Le ministère de l’Intérieur estime que le rapport Baudis épinglant la Police pour des atteintes aux droits des migrants à Calais (Pas-de-Calais) est basé sur des “propos non vérifiables” et des “faits anciens”, a-t-on appris samedi. “Les faits évoqués (…) reposent essentiellement sur des déclarations de responsables d’associations rapportant des propos non vérifiables et concernant des faits anciens qu’aucun élément objectif ne peut soutenir aujourd’hui”, affirme Thierry Lataste, directeur de cabinet du ministre de l’Intérieur dans un courrier à M. Baudis daté du 6 mars.

En novembre 2012, le Défenseur des droits Dominique Baudis avait déploré des violations par les forces de l’ordre des droits des migrants présents dans la région de Calais (Pas-de-Calais) et demandé au ministre de l’Intérieur d’y remédier.

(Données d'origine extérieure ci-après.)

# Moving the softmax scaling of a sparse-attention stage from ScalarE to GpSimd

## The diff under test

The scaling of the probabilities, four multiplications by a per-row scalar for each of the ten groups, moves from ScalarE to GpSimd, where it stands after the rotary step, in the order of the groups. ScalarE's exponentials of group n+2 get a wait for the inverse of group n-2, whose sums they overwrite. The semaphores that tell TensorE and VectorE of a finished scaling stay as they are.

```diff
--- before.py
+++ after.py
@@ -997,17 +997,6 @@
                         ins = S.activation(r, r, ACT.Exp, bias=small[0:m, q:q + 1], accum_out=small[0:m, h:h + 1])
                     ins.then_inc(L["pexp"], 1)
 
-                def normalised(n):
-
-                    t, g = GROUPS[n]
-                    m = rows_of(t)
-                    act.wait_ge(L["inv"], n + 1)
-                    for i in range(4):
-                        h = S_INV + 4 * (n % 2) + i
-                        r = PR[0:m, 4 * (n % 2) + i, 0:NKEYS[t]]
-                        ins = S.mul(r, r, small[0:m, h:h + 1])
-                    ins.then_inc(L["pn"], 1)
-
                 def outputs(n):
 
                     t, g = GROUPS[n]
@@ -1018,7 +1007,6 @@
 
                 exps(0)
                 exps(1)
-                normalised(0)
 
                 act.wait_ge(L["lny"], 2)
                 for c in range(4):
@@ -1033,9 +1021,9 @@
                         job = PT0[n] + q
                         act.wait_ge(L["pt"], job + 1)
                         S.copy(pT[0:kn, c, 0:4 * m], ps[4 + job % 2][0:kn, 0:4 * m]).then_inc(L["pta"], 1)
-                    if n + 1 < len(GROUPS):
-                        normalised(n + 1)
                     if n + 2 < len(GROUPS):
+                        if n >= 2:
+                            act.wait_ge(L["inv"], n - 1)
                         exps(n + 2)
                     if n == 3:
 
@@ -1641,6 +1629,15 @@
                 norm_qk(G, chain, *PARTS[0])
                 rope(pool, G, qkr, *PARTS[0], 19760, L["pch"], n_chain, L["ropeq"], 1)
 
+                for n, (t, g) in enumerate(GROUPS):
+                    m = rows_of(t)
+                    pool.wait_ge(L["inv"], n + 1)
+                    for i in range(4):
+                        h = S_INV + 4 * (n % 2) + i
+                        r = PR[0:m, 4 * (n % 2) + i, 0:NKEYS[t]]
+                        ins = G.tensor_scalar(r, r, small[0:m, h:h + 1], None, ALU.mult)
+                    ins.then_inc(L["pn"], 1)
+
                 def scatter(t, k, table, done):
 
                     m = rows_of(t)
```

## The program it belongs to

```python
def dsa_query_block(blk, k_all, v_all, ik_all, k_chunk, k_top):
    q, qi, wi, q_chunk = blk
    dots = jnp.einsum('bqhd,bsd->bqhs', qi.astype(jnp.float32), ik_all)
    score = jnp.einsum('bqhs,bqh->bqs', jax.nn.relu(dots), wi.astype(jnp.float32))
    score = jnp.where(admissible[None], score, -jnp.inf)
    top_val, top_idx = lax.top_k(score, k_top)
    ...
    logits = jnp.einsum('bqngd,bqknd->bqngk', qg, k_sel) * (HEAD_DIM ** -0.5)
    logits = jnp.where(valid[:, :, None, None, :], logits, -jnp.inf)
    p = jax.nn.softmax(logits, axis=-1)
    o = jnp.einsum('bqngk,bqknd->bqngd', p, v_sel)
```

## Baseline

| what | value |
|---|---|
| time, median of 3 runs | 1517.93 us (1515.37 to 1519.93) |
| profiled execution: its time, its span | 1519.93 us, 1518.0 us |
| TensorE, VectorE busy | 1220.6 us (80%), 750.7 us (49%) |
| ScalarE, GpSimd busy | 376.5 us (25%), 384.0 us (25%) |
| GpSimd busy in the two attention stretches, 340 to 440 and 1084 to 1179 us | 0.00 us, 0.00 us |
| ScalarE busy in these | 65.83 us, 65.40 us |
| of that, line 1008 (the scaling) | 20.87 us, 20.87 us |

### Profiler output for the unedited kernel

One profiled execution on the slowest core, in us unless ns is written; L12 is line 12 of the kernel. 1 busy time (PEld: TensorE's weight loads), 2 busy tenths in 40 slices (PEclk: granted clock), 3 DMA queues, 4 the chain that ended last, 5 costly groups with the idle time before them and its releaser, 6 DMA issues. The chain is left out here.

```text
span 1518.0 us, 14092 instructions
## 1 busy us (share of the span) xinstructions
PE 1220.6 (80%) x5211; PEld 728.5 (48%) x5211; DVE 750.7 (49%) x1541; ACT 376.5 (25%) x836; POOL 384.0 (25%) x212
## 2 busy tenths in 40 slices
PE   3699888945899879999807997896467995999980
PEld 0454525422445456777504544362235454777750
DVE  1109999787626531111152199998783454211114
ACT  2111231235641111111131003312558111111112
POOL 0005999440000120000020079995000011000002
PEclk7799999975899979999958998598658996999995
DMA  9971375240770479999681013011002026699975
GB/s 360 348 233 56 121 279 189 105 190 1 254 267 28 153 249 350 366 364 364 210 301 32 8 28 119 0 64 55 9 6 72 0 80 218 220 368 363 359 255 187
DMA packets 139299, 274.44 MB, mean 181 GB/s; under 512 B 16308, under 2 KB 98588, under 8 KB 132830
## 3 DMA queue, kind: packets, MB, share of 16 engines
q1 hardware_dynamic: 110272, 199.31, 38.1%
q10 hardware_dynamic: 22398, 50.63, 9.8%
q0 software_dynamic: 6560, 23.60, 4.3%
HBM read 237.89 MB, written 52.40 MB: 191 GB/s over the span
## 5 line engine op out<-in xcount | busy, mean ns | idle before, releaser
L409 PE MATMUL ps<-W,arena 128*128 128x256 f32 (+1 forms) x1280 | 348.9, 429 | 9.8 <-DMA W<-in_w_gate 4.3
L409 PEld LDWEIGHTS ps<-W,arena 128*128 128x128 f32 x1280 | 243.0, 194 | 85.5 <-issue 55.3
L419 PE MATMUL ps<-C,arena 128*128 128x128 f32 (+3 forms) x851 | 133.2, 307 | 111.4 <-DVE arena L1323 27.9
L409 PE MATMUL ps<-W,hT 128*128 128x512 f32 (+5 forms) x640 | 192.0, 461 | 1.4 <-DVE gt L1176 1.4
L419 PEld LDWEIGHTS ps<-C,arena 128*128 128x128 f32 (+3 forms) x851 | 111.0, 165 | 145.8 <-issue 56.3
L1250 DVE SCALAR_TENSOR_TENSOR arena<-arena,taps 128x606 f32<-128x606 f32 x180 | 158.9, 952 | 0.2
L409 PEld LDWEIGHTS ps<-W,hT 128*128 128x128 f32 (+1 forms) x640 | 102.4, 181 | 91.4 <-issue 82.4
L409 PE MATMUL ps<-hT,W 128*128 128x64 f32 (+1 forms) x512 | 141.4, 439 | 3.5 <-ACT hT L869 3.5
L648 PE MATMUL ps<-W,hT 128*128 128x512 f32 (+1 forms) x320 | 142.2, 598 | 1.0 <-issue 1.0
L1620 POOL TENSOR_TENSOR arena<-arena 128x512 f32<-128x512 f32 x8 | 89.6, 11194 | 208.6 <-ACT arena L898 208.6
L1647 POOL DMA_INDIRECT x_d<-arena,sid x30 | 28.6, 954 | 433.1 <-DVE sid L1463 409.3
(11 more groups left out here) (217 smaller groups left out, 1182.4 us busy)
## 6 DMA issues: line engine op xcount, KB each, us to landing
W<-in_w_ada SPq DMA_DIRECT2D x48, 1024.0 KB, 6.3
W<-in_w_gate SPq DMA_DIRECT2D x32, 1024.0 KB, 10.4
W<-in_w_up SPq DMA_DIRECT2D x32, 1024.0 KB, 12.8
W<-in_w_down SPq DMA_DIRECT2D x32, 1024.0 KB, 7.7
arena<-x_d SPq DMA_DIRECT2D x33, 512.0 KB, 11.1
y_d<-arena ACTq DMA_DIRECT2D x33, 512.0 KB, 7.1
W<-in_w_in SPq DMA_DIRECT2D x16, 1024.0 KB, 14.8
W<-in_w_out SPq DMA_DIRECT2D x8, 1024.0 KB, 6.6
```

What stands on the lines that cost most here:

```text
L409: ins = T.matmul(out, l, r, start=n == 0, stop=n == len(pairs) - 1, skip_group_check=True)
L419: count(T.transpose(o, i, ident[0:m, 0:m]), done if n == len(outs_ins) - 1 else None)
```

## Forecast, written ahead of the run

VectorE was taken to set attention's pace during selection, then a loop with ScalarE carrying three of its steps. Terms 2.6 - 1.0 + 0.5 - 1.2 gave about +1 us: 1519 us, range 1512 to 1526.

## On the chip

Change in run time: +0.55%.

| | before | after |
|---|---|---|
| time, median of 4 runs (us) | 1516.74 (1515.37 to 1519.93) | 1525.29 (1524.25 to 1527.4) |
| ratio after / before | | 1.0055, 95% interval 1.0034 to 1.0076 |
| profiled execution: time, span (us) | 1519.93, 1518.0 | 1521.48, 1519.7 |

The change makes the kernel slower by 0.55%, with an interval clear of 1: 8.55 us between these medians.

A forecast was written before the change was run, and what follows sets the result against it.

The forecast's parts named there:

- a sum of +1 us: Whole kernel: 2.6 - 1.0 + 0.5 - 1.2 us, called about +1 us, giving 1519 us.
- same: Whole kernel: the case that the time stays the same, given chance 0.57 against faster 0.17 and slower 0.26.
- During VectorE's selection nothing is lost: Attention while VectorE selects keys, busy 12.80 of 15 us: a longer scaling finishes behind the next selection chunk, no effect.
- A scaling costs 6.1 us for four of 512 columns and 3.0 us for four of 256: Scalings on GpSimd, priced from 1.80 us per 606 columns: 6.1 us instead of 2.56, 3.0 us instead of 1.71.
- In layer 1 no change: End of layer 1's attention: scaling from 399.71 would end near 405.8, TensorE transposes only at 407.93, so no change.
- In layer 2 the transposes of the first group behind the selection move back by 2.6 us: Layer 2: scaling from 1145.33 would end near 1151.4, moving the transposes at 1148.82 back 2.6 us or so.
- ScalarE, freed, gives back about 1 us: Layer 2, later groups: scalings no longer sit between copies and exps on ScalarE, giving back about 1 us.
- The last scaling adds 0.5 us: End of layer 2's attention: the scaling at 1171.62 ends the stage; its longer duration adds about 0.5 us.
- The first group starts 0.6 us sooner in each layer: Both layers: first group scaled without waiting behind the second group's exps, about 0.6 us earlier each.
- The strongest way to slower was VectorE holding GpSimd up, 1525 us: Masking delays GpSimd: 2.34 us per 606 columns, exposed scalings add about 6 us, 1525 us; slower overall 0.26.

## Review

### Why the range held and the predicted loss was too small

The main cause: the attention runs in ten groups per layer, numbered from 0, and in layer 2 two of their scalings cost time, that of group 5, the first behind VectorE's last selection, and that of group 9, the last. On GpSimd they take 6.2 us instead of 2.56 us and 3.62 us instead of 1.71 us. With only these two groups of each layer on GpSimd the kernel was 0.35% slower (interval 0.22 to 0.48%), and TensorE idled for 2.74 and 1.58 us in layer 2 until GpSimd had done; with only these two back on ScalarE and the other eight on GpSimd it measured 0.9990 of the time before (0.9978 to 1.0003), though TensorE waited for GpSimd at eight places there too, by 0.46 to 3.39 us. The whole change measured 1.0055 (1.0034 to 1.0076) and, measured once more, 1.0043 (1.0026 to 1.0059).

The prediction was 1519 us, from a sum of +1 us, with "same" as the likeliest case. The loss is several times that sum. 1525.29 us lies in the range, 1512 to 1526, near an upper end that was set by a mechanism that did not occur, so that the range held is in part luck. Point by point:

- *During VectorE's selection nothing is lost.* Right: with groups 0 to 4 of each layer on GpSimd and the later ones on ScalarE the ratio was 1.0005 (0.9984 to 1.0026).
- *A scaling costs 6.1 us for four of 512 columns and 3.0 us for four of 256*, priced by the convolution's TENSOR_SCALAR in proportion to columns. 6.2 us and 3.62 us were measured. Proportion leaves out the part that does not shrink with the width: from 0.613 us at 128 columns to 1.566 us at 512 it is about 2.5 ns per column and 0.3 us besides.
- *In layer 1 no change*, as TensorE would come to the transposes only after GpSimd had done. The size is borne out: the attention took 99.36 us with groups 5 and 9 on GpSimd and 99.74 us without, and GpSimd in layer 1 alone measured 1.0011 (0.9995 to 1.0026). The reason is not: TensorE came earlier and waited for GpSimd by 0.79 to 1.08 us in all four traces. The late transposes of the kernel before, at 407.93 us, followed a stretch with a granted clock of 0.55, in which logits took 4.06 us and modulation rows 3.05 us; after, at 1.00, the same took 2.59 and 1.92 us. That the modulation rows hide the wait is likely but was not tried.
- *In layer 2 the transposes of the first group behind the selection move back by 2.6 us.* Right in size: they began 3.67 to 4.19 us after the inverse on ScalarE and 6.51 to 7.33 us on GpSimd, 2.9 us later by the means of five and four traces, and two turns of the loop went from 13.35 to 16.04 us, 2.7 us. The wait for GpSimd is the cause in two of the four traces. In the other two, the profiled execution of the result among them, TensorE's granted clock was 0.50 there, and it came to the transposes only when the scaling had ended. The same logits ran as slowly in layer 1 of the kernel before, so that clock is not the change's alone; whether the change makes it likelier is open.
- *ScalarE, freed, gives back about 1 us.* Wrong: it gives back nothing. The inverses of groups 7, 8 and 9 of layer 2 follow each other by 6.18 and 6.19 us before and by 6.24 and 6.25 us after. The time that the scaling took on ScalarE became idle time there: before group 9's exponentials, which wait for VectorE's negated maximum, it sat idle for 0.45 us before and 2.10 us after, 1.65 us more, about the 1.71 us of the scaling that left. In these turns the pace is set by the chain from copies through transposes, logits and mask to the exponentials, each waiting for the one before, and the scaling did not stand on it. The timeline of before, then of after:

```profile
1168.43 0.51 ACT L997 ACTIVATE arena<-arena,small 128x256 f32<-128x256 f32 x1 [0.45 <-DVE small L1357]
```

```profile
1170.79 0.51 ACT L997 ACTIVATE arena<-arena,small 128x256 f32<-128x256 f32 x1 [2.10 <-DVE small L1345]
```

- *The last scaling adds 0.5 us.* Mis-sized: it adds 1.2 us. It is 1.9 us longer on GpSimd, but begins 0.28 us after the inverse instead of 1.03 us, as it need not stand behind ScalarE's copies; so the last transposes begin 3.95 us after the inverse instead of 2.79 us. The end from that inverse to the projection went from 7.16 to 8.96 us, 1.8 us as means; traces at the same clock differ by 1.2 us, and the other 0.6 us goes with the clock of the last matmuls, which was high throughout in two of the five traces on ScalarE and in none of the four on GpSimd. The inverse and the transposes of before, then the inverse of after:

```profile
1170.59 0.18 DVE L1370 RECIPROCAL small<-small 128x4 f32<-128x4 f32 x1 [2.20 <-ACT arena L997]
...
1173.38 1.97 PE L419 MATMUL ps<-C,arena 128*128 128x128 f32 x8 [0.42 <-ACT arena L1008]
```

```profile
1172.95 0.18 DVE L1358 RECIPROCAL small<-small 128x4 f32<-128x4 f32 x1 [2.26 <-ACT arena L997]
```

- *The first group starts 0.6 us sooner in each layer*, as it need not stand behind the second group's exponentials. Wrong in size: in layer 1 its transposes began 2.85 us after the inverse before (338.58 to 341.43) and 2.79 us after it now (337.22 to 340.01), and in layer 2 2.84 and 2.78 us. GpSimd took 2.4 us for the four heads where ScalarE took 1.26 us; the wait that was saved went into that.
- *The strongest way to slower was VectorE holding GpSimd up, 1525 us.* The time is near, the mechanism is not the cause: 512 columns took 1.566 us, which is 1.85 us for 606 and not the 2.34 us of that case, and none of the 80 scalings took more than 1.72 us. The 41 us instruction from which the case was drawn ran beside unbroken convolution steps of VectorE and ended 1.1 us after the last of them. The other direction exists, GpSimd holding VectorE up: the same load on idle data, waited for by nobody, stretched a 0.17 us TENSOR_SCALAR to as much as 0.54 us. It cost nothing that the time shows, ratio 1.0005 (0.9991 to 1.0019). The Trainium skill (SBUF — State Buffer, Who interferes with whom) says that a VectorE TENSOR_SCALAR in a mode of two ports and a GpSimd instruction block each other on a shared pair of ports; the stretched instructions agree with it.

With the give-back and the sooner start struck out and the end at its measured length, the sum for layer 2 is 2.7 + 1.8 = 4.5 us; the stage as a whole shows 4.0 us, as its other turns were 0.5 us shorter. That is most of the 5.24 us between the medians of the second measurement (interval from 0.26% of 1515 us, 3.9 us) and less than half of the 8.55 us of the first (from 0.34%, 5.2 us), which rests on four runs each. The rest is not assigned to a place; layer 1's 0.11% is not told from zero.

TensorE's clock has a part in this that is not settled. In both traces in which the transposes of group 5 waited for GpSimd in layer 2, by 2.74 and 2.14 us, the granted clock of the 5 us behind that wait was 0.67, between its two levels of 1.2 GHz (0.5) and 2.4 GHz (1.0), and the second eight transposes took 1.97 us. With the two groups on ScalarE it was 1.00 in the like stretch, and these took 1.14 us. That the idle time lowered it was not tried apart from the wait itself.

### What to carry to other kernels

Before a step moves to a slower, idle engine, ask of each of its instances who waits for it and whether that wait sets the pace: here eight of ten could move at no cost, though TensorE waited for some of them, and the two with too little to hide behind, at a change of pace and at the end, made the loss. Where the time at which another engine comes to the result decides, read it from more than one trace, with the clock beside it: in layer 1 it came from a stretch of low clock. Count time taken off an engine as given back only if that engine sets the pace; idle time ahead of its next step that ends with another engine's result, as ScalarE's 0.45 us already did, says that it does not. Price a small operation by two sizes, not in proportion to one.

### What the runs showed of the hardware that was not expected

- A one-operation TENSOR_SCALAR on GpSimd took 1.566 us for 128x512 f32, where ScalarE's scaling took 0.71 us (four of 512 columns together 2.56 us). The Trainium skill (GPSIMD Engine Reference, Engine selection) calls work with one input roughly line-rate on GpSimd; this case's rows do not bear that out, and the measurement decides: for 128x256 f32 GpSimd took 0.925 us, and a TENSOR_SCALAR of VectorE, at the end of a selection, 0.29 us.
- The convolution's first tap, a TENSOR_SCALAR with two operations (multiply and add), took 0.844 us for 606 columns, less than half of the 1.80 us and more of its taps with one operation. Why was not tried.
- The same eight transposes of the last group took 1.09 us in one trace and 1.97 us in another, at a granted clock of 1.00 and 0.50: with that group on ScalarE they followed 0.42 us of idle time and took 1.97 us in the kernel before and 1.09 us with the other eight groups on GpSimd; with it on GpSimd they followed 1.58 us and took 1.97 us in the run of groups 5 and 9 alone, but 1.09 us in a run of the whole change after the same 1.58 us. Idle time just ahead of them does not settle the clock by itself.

M. Baudis avait été saisi par des ONG et associations de la région dénonçant le “harcèlement constant et quotidien dont seraient victimes les migrants présents dans le Calaisis de la part des forces de l’ordre”.

Suite à ce rapport, le ministère de l’Intérieur répond avoir confié à l’Inspection générale de la Police nationale (IGPN) une “étude sur les rapports police-population dans le Calaisis”. Selon le ministère de l’Intérieur, les enquêtes diligentées sur des faits déjà connus avant la publication du rapport “n’ont pas permis (…) d’établir des comportements constitutifs de manquement aux règles disciplinaires et déontologiques de la part des fonctionnaires de Police”. Les “faits nouveaux” cités par M. Baudis seront soumis à un “examen attentif”, pouvant déboucher sur des sanctions disciplinaires, précise le courrier.

A propos des contrôles d’identité, critiqués dans le rapport, le ministère assure qu’ils “ne sont pas destinés à harceler les migrants”. “Depuis 2010, il n’y a plus de contrôles à proximité des lieux de repas et de soins (…) La situation décrite dans votre décision n’est donc plus d’actualité”, précise la lettre du ministère, qui assure avoir “demandé à ce que les instructions en matière de vérification d’identité soient rappelées”. Après enquête de ses services, M. Baudis avait dit avoir constaté “que des contrôles d’identité, des interpellations et des conduites au commissariat” étaient souvent effectués sur une même personne, dans un délai rapproché et “à proximité des lieux de repas et de soins”, en violation de dispositions sur l’aide humanitaire aux étrangers en situation irrégulière.